La Marche Nimoise est le nom de la région du Gard à l’Est de Nîmes jusqu’au Rhône. L’étymologie de Marche est le germanique *marka « frontière ». A la tête d’une Marche se trouvait un marquis « titre féodal de celui qui est placé entre le duc et le comte ».  Le sens dans Marche Nîmoise est « région frontalière« . (Je ne sais pas  s’il y a jamais eu un marquis de cette région ou si le nom est resté du haut Moyen Age, du Marquisat de Gothie. )

Linguistiquement parlant il s’agit de la région du Gard où les traits provençaux dominent.

Très souvent les frontières linguistiques, ou limites de certains phénomènes phonétiques ou lexicaux, sont expliquées par l’existence de frontières 1) politiques, 2)ecclésiastiques ou 3)naturelles.

  1. Le Marquisat de Gothie, partie de l’ancien royaume wisigoth de Toulouse, installé par les Francs après 759 comprenait au moins le territoire occupé maintenant par les départements de l’Aude, de l’Hérault et du Gard.(cf.Wikipedia)  L’ouest du Rhône appartenait au comte de Toulouse et faisait partie du Royaume de France. L’est du Rhône faisait partie de l‘Empire germanique. Ce fleuve formait donc une frontière politique importante.
  2. Il était également la frontière du diocèse de Nîmes, fondé à la fin du IVe siècle.
  3. Le Rhône était une frontière naturelle difficile à passer : il y avait au Moyen Age quatre ponts sur le Bas Rhône: Pont-St. Esprit, Avignon, Beaucaire et Arles, mais celui d’Avignon n’etait plus utilisable depuis le XVIIe s. et celui de Beaucaire depuis le XVe s. cf. l’article d’Abel Chatelain. pour beaucoup plus de détails.

Pourtant la Marche Nîmoise présente une prédominance de traits provençaux, notamment des traits phonétiques. Comment expliquer cela ? Je suis convaincu que ce grand fleuve, difficile à passer, n’a pas été un obstacle pour la communication entre les habitants des deux rives, mais le contraire. Les grandes routes du Nord et de l’Italie vers l’Espagne passaient par la région du Bas-Rhône. Il n’y avait pas de ponts entre Vienne et Pont St.Esprit. Lepassage du fleuve ne présentait pas d’intérêt avant Pont St.-Esprit, puisque la route suivait le fleuve. Mais à partir de cette ville il fallait choisir. Aller en Italie (Rome) ou vers l’Espagne (St. Jacques-de-Compostelle). S’il n’y avait pas de ponts, c’étaient des bateliers locaux qui transportaient les voyageurs ou les marchandises. Ce travail était tellement important que les bateliers de Beaucaire se sont opposés avec succès à la construction d’un pont jusqu’à la fin du XVIIIe siècle.

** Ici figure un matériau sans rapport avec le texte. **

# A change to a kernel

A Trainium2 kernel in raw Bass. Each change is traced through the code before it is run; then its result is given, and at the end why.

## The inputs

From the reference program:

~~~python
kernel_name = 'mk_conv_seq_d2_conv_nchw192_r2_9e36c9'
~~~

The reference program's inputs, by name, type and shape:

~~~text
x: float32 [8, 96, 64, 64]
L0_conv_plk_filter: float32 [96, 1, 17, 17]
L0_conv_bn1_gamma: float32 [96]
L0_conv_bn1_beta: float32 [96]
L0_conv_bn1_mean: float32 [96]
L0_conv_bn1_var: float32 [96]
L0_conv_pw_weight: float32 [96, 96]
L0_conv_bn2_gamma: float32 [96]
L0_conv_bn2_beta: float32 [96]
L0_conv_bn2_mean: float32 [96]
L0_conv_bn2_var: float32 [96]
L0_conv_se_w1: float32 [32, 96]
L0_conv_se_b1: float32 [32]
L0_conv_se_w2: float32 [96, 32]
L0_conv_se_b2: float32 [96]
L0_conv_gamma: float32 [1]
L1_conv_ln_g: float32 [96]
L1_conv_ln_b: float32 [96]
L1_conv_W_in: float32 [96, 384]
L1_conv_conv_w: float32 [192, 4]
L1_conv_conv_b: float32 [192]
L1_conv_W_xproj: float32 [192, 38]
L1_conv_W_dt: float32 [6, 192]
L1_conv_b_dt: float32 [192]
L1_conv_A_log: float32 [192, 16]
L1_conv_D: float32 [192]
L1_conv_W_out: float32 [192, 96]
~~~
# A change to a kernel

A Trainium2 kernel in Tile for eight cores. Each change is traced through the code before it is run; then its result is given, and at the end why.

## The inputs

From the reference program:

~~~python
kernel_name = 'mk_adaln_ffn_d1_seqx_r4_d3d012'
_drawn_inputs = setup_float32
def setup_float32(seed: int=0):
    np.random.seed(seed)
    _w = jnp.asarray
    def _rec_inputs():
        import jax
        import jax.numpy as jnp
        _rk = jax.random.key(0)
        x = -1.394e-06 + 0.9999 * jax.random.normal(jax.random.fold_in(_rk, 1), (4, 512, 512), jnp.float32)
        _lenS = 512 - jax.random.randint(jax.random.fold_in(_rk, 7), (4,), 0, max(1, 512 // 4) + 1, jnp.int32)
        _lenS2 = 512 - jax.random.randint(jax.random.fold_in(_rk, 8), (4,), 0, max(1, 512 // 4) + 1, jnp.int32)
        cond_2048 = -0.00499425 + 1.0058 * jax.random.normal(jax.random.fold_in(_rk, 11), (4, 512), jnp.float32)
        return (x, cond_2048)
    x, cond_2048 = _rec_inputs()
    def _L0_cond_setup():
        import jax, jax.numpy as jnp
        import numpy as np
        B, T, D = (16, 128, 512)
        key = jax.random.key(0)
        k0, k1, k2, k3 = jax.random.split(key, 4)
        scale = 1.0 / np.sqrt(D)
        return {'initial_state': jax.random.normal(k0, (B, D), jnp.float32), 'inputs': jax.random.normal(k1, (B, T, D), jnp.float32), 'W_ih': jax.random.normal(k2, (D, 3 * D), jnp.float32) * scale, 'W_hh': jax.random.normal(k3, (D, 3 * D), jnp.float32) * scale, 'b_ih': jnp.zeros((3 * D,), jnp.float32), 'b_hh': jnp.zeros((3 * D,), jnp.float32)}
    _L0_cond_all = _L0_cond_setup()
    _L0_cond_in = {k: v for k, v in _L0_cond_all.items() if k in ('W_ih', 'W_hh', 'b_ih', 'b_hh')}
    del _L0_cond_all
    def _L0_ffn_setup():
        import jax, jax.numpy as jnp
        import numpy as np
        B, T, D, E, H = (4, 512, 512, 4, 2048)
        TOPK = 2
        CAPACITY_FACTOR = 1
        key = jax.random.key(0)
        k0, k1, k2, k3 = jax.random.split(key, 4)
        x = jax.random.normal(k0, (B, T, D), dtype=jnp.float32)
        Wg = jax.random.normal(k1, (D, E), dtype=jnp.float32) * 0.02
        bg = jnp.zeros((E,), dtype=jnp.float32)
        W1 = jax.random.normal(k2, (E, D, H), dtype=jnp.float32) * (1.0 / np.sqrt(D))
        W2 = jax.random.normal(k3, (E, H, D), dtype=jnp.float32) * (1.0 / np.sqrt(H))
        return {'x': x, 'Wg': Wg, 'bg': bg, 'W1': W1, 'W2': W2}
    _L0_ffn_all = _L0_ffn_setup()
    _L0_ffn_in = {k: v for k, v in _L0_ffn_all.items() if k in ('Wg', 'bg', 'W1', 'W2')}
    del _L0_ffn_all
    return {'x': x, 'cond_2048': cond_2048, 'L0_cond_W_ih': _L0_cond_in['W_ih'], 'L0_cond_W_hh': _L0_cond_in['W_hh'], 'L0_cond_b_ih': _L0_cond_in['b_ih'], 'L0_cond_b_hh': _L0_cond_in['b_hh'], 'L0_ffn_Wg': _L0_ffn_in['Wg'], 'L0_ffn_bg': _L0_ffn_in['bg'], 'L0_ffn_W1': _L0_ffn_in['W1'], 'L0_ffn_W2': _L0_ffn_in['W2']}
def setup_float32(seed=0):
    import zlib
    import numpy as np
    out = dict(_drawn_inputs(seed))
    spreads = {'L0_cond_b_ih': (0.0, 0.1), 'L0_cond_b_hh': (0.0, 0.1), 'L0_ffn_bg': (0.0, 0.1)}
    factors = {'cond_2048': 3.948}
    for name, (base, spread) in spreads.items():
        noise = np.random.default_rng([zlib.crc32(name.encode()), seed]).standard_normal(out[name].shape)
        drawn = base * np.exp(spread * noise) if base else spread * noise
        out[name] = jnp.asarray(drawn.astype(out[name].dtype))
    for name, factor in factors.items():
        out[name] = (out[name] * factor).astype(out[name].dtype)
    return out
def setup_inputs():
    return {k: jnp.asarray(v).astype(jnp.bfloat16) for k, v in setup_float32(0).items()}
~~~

On comprend facilement que ces contacts journaliers entre les habitants des deux rives ont eu des influences sur leur manière de parler, aussi bien la prononciation que le vocabulaire. J’ai constaté personnellement le même phénomène dans les parlers des 3 derniers villages du col du Grand St.Bernard (Val d d’Aoste) et les 3 premies villages de l’autre versant du col (Valais suisse). Tous les mots avec un -ü- accentué sont prononcés avec un -i- dans ces villages des deux côtés du col du Grand St.Bernard.

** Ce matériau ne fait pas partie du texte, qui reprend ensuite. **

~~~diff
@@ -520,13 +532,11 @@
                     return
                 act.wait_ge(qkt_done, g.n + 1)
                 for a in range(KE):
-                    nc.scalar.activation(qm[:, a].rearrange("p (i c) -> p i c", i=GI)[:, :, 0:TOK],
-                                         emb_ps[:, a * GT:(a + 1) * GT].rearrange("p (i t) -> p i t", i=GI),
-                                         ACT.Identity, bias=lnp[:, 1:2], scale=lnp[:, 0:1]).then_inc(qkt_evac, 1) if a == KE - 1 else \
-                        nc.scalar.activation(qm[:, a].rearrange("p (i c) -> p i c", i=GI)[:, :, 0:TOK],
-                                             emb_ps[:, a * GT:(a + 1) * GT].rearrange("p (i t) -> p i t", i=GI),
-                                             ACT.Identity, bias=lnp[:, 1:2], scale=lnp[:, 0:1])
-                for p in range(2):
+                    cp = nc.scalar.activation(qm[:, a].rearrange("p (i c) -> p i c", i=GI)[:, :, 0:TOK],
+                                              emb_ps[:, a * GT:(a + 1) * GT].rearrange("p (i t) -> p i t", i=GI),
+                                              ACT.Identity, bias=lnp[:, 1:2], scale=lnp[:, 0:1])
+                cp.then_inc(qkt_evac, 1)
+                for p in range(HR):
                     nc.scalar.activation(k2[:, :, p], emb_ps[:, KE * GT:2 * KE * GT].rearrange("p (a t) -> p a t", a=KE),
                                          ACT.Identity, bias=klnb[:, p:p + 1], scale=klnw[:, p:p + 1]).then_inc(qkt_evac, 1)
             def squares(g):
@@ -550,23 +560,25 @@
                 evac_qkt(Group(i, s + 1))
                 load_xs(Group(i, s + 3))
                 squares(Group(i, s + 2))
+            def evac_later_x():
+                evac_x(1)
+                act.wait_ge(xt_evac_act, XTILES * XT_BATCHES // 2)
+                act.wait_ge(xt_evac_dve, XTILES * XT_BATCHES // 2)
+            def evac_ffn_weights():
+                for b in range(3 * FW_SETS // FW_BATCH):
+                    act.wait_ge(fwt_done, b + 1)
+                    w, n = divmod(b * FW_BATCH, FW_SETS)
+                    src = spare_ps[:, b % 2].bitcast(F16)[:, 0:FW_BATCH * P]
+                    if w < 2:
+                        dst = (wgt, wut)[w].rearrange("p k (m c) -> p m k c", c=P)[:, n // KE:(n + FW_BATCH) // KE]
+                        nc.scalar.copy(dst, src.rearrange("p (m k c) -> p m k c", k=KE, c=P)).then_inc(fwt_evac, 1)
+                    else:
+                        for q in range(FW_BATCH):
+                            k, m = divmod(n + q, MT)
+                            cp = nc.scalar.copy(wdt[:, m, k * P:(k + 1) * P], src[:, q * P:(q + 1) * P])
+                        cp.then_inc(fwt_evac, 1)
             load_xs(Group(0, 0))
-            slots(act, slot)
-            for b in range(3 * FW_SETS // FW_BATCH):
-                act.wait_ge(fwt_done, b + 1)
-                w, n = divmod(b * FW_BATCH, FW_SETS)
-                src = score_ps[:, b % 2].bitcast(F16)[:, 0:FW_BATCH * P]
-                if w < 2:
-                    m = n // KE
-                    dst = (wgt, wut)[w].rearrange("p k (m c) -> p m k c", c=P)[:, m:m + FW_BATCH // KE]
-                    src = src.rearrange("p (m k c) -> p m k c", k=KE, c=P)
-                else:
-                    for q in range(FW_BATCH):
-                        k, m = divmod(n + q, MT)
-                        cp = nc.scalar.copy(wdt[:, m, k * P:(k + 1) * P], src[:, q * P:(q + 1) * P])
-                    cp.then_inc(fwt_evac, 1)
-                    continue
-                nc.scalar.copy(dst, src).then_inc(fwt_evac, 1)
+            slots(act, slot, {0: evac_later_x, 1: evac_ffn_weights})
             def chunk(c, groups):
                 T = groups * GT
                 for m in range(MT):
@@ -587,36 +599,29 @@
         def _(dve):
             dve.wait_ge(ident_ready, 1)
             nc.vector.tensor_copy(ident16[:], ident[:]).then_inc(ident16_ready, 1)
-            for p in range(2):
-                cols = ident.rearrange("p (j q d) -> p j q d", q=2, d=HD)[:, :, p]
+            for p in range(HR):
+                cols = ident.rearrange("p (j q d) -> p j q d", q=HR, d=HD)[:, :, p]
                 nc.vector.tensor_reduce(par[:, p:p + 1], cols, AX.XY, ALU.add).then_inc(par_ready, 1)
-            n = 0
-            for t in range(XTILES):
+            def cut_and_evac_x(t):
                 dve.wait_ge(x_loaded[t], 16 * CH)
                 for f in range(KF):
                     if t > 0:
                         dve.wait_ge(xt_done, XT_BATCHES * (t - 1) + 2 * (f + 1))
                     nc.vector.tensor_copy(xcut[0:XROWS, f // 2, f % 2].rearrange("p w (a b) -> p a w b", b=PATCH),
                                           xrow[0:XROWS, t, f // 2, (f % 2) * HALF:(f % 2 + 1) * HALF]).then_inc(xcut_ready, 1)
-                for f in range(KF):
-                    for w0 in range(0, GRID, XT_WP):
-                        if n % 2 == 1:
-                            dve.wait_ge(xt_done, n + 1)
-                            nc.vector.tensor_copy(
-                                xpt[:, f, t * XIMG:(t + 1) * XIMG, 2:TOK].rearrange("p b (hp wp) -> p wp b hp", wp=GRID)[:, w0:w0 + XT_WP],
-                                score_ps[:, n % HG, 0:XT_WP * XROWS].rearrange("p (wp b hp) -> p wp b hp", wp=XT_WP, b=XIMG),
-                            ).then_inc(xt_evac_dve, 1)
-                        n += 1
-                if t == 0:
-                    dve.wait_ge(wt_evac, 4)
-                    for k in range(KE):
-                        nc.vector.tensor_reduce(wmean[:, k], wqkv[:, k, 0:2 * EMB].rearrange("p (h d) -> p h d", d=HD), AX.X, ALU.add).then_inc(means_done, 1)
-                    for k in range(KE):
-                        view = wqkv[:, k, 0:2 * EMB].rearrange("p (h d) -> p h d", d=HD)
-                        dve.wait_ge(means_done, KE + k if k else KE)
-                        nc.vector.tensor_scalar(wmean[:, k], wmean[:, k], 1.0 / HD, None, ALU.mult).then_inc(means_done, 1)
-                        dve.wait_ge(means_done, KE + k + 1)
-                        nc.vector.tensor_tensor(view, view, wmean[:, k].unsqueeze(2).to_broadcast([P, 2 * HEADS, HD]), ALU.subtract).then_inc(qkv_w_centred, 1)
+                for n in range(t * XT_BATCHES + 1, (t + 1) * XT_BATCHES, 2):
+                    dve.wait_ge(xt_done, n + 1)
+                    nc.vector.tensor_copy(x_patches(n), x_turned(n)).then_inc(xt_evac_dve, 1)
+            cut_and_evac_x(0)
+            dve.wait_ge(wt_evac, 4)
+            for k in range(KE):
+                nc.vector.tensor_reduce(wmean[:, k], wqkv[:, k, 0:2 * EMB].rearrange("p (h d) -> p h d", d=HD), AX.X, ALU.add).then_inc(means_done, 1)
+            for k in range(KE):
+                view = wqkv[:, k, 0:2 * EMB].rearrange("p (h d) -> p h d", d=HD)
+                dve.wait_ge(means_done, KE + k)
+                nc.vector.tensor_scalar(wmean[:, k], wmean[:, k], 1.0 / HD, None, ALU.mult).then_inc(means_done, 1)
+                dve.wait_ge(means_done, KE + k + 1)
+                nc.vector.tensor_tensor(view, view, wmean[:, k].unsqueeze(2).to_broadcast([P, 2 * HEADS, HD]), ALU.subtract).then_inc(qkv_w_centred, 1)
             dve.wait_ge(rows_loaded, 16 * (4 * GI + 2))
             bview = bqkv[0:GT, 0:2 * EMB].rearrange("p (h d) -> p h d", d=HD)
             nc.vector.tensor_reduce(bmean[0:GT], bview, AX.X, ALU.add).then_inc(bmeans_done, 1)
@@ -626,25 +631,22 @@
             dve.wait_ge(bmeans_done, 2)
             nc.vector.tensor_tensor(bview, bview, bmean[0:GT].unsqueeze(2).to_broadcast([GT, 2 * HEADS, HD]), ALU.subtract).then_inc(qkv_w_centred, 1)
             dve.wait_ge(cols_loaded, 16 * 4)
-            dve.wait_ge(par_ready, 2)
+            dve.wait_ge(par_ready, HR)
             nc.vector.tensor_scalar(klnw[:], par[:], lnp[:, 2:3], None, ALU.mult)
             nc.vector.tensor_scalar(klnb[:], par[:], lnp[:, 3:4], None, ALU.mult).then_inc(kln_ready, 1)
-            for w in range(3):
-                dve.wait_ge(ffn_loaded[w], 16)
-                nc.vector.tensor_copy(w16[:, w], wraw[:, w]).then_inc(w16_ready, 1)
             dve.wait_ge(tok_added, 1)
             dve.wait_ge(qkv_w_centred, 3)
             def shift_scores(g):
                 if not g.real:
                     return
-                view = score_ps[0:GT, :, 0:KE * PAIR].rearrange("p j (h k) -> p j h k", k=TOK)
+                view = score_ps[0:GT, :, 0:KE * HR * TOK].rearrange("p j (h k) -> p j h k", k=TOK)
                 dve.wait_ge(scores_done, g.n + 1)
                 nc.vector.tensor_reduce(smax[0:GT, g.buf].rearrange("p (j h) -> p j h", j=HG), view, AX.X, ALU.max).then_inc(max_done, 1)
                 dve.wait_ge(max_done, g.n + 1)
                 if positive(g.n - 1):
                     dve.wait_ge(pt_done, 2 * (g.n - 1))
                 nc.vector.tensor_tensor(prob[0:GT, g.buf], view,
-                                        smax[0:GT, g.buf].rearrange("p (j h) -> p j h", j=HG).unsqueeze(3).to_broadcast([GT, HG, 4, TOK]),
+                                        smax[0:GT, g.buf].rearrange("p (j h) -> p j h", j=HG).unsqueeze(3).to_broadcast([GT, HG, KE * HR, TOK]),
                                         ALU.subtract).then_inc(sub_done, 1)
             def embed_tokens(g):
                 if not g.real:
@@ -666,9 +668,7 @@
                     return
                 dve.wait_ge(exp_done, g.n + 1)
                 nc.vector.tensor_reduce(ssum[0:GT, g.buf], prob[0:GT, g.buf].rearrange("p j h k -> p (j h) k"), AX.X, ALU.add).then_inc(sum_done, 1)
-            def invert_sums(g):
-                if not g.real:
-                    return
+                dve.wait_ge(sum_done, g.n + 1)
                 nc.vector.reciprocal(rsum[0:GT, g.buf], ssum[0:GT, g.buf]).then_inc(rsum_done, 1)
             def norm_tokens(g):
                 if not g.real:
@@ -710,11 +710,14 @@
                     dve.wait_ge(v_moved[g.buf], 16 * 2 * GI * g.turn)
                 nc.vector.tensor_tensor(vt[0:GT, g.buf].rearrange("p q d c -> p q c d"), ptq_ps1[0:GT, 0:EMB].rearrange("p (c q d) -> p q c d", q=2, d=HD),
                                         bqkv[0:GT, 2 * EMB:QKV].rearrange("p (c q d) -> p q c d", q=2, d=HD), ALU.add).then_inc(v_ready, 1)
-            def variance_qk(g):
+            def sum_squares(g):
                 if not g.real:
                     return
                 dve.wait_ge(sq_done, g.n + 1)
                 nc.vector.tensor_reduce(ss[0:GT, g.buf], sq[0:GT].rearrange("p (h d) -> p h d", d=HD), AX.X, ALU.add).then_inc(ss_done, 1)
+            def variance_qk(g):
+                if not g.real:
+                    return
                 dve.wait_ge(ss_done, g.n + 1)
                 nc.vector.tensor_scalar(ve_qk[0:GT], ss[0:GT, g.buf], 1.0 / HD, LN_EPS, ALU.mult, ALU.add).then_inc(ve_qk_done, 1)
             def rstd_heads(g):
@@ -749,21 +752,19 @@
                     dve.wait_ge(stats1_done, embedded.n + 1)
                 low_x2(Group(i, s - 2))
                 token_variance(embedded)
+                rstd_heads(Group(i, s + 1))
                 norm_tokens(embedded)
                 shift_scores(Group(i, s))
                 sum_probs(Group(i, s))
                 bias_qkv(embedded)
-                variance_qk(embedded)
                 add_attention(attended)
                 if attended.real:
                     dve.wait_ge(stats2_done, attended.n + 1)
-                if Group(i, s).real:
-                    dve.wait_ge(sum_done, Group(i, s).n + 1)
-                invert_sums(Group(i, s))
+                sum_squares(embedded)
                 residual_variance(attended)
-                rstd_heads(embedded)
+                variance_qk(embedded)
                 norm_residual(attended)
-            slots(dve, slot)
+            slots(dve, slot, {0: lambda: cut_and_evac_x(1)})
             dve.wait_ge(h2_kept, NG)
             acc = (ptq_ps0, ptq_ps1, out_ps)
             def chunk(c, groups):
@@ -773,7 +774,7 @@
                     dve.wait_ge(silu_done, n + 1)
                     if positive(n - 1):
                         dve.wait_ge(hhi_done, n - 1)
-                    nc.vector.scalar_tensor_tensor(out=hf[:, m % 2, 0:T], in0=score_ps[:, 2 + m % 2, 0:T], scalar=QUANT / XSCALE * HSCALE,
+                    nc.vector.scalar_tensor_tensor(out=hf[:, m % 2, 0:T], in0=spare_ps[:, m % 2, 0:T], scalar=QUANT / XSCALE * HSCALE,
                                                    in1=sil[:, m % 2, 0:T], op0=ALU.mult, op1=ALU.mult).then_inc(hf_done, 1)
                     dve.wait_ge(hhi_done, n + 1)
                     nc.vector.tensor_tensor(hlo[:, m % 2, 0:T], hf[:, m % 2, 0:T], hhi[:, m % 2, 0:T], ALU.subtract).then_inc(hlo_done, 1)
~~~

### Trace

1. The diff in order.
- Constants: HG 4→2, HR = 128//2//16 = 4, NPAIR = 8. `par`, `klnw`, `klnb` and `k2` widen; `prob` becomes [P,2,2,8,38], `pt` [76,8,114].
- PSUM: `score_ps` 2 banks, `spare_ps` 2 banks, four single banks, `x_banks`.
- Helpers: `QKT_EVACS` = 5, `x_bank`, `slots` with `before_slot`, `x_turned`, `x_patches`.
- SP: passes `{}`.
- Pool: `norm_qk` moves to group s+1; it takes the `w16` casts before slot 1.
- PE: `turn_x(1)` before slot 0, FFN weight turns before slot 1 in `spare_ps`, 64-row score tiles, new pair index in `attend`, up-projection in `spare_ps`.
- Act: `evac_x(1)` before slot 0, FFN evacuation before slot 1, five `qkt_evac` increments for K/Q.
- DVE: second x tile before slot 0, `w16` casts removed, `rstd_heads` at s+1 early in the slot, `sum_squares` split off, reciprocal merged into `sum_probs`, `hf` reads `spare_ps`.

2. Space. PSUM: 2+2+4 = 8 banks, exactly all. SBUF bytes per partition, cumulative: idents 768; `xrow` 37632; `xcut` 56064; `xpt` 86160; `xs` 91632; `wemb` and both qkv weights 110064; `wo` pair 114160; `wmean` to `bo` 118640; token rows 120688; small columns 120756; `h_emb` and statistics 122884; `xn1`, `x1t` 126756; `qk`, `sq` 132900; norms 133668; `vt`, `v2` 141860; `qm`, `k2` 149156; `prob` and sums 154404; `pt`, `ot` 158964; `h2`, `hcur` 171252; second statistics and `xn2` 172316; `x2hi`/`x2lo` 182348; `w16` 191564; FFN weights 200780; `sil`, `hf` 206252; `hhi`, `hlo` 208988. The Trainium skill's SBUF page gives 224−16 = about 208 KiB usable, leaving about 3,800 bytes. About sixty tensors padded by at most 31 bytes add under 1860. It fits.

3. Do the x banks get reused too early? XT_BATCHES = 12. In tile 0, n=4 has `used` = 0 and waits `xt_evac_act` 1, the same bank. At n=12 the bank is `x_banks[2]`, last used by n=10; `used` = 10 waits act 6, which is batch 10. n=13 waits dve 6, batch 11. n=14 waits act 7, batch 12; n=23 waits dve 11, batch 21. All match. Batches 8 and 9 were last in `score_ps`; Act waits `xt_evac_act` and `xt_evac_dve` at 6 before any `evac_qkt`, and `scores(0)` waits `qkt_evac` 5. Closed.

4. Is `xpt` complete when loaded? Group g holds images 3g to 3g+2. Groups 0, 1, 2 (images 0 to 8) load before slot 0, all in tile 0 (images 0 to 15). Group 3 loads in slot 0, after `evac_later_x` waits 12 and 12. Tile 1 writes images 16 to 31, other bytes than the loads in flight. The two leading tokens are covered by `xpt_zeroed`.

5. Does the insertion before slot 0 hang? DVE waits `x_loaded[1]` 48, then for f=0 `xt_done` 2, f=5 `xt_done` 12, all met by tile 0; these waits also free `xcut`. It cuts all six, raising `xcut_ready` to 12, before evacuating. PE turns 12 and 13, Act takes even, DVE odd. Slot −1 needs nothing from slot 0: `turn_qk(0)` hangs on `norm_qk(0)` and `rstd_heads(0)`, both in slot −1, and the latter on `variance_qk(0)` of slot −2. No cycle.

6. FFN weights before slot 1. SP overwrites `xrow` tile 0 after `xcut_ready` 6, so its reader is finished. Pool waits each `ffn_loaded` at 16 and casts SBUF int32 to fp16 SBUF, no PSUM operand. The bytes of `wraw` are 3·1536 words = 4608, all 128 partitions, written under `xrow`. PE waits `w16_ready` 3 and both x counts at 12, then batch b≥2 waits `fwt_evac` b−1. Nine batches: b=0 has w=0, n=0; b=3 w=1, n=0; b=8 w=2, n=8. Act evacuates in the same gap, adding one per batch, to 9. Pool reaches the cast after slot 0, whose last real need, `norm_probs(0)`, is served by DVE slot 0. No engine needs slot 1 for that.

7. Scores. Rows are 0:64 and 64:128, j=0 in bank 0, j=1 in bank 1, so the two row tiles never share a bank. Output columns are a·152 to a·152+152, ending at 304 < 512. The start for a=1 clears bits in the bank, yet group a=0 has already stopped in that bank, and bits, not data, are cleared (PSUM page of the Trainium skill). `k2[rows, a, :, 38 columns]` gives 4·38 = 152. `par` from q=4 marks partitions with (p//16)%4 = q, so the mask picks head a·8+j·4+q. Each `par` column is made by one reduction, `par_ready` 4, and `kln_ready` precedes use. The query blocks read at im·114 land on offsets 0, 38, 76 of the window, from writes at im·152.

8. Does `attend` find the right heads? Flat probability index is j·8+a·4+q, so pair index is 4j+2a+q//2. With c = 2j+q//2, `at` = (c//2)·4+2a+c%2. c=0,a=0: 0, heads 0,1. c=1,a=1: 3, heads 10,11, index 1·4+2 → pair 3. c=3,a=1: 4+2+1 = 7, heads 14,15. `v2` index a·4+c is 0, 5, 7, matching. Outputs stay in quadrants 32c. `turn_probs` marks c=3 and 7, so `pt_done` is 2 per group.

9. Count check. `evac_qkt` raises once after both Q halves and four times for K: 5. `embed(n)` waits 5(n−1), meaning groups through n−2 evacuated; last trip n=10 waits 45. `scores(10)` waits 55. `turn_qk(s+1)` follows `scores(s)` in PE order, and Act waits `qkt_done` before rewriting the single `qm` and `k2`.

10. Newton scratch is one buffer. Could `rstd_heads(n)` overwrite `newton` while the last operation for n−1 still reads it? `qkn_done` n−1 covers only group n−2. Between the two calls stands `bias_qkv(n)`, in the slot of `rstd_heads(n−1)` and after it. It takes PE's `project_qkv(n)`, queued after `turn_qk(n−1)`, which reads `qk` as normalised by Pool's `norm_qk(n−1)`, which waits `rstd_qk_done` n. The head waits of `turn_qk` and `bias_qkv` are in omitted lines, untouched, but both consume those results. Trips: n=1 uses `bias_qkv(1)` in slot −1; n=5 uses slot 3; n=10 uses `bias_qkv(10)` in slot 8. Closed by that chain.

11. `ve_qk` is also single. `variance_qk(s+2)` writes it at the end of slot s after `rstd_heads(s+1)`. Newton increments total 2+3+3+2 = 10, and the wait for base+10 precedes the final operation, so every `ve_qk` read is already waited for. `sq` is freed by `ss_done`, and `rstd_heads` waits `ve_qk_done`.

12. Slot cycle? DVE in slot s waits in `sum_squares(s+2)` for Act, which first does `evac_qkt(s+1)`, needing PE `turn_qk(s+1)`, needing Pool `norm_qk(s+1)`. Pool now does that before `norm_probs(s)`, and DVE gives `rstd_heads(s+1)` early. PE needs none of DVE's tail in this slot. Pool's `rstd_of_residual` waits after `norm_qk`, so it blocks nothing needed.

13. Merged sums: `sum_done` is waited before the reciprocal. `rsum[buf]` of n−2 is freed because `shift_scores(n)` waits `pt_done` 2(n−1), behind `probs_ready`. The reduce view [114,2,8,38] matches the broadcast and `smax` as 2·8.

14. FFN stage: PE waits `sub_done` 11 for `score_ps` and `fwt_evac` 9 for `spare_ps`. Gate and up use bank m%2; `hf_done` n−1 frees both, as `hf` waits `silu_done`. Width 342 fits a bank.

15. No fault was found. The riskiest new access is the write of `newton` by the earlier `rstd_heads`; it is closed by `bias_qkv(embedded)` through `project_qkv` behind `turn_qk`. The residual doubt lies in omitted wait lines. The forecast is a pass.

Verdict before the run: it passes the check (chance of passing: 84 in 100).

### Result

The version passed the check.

Un sujet très intéressant serait d’étudier à quels champs sémantiques appartiennent les mots que les deux zones, la Marche Nîmoise et la rive est du Rhône ont en commun, en opposition au reste du domaine languedocien ou provençal. Par exemple le type darbon « taupe » ou amolar « aiguiser », s’arrêtent au Rhône, pata « chiffon » traverse à peine le fleuve mais va pas plus loin, tandis que jardin remplace ort dans une grande partie du Gard et de l’Hérault. Voir Lectures de l’ALF pour d’autres exemples qu’il faudra compléter par les données du FEW.